**Exercise inputs:**
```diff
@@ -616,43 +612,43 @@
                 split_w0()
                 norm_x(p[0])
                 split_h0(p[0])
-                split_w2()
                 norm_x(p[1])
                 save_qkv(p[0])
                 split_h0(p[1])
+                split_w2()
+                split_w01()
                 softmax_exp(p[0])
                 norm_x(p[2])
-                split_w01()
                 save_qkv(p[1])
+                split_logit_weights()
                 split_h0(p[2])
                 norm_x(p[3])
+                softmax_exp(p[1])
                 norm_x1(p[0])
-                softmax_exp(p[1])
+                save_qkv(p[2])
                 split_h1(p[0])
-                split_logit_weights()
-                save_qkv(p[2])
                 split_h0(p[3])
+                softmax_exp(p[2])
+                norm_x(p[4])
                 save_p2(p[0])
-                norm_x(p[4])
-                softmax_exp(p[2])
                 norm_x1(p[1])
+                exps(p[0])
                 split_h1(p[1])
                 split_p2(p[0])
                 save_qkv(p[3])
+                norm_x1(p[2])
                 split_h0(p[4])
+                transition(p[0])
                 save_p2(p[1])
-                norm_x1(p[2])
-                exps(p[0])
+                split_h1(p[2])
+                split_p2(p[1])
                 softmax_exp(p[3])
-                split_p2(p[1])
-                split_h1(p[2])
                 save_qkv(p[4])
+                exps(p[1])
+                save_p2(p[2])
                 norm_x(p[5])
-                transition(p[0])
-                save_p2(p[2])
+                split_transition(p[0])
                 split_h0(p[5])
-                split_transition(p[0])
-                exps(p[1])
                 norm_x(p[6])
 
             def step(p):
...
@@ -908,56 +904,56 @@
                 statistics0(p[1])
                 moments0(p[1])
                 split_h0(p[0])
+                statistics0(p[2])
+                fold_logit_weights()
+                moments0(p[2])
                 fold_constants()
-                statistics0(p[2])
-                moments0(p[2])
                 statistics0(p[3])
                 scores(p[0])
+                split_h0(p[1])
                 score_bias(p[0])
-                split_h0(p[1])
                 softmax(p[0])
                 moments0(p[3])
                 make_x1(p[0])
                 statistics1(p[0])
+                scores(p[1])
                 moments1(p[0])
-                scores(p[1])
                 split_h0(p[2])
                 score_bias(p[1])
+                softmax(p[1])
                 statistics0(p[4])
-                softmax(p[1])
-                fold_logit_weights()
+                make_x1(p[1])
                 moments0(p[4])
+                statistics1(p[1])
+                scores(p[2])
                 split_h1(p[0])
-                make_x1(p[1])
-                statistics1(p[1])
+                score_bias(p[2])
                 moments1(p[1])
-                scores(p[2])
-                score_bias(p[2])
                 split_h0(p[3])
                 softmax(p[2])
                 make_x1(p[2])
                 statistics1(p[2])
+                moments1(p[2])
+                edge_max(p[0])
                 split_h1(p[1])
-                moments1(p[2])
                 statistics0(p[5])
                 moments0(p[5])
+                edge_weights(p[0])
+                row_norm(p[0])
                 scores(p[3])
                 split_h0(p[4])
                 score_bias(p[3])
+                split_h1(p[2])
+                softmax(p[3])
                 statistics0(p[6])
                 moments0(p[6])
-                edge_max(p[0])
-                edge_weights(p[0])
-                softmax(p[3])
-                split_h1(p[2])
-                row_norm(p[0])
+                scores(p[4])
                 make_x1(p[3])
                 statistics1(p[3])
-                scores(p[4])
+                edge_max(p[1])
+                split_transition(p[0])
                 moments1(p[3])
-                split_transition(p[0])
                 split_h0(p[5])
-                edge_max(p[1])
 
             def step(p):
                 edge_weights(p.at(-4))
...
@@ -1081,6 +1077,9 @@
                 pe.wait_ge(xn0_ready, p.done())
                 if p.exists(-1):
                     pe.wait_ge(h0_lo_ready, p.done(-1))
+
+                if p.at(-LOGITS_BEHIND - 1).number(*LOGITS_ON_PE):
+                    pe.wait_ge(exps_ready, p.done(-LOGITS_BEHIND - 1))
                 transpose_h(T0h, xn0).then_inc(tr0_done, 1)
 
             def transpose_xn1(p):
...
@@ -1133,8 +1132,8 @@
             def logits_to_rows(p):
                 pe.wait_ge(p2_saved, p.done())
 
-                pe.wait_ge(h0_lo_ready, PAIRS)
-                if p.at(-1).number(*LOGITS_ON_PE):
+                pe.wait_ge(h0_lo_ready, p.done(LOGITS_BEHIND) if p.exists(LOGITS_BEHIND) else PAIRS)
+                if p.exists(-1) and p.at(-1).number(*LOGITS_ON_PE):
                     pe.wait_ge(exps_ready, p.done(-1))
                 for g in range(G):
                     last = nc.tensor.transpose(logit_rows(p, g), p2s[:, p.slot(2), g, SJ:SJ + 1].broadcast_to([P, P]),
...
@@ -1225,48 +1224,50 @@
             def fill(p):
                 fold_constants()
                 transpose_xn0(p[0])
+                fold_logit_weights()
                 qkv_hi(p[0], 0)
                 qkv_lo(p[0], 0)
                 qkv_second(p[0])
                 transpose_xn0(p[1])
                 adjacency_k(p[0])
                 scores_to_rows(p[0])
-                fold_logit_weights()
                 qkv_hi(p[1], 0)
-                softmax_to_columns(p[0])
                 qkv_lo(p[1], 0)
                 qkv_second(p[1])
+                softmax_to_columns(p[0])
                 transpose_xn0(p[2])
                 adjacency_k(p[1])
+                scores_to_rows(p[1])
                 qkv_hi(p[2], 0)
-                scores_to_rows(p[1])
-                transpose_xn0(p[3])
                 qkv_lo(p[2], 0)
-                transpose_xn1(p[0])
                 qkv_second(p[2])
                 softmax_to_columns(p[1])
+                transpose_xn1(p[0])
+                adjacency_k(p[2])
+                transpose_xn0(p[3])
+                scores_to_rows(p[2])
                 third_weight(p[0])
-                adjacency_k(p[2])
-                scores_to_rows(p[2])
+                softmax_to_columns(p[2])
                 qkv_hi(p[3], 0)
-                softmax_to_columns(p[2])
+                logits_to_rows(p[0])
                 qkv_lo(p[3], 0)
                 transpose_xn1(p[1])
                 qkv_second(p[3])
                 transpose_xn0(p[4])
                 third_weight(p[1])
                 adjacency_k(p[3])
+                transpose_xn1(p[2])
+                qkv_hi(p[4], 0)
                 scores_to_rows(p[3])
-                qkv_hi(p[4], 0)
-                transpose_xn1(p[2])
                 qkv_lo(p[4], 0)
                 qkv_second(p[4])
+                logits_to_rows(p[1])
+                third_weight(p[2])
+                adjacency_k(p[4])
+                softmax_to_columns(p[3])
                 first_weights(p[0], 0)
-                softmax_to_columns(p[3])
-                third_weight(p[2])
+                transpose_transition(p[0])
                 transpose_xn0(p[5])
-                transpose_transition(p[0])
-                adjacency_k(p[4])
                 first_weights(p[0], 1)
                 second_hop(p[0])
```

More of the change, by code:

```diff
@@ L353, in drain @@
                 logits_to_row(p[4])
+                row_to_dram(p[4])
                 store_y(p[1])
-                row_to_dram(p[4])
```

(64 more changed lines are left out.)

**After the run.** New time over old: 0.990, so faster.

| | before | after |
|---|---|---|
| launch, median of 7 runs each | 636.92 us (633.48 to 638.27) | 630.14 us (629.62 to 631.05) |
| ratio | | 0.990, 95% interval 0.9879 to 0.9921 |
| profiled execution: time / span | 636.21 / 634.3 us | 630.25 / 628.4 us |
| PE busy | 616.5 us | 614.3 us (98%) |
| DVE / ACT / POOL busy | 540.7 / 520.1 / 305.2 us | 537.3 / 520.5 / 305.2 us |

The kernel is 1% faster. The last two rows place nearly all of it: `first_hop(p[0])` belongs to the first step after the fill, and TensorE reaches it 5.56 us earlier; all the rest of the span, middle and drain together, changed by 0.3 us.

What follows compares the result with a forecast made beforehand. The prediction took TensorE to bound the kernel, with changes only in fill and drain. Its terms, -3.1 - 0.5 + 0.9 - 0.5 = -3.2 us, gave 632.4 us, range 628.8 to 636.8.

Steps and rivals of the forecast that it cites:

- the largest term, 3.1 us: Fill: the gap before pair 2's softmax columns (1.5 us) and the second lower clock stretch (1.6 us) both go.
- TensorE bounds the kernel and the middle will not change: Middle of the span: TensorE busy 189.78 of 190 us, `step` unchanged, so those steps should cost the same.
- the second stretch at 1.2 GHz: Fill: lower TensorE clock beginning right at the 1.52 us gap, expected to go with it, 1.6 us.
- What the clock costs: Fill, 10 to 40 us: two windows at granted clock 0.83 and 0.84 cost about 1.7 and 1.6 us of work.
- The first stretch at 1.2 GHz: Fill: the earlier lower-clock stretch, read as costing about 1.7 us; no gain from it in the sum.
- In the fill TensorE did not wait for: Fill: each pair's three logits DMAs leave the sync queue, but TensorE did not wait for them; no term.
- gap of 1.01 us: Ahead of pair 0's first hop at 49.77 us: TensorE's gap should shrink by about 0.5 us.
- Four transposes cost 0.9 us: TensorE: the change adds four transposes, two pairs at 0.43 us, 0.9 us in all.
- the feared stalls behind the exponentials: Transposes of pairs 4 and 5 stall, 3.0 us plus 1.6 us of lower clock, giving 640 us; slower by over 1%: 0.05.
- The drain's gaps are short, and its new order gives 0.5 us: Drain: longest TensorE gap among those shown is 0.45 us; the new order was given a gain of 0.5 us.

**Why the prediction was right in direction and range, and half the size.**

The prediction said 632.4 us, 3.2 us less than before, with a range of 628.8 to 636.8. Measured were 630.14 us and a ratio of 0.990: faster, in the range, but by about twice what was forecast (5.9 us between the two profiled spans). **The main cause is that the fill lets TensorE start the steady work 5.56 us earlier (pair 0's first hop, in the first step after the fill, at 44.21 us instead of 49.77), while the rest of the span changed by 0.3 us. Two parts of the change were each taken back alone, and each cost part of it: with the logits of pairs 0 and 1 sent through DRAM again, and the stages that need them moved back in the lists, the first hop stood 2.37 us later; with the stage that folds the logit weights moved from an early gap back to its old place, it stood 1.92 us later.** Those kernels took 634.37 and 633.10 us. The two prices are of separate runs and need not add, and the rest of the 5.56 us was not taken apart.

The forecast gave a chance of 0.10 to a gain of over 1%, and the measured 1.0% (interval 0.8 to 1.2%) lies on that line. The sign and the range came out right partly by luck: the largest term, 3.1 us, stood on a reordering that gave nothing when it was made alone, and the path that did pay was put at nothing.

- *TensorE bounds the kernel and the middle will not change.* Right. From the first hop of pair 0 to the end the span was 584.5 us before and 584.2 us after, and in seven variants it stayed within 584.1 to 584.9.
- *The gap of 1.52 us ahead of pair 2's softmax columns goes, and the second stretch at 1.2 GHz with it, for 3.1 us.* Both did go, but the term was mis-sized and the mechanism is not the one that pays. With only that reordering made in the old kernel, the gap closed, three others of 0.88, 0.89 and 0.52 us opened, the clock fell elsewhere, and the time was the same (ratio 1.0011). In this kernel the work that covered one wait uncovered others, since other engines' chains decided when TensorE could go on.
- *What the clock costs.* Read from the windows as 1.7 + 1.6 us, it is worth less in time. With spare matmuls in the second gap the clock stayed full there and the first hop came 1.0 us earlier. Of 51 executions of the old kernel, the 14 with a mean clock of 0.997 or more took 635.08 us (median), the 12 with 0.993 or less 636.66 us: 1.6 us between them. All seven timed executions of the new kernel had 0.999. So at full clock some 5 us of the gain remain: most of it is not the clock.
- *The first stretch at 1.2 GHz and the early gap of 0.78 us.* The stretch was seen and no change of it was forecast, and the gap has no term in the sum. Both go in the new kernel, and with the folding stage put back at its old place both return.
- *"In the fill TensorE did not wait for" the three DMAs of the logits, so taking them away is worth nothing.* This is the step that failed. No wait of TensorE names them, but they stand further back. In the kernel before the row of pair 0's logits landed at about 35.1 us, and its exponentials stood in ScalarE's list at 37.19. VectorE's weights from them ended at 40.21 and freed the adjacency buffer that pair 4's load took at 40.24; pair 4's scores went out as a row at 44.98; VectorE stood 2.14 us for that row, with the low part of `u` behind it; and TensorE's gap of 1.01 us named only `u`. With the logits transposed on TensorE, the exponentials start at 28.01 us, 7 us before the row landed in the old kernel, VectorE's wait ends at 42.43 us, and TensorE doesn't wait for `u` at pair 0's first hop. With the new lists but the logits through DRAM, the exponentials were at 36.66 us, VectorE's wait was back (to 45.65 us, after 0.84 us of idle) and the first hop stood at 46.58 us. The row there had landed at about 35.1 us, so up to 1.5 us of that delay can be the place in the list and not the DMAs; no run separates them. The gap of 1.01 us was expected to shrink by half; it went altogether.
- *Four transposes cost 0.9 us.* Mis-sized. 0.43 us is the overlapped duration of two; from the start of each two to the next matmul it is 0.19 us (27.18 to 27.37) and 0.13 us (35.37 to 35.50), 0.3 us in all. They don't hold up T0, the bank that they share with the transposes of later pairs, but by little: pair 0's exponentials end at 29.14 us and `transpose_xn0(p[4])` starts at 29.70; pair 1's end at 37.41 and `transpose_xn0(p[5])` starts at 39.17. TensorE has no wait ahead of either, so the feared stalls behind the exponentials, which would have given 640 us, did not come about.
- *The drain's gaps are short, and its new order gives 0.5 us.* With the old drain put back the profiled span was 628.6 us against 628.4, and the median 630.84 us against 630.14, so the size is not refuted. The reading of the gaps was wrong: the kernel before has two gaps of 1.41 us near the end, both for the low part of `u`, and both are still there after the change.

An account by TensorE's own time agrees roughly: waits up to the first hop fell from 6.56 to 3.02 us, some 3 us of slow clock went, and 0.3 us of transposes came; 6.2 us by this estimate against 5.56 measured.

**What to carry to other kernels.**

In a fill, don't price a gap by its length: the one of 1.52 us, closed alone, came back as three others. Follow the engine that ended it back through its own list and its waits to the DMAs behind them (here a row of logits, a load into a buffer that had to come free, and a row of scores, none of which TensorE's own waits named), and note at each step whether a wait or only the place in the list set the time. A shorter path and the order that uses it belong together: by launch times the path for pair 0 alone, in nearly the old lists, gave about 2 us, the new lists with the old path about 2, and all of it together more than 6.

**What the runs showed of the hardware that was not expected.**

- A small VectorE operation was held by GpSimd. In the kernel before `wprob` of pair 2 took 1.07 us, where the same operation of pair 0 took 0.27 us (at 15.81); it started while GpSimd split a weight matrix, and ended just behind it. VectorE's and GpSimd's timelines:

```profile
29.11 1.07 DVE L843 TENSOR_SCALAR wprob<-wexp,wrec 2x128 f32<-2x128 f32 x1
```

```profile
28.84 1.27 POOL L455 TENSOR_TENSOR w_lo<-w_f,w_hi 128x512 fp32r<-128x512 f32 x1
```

**Work required:**
From the records above, transcribe exactly the run of lines that opens with the line holding "An account by" and closes with the line holding "to other kernels.**", both included.

**Answer section:**
An account by TensorE's own time agrees roughly: waits up to the first hop fell from 6.56 to 3.02 us, some 3 us of slow clock went, and 0.3 us of transposes came; 6.2 us by this estimate against 5.56 measured.

**What to carry to other kernels.**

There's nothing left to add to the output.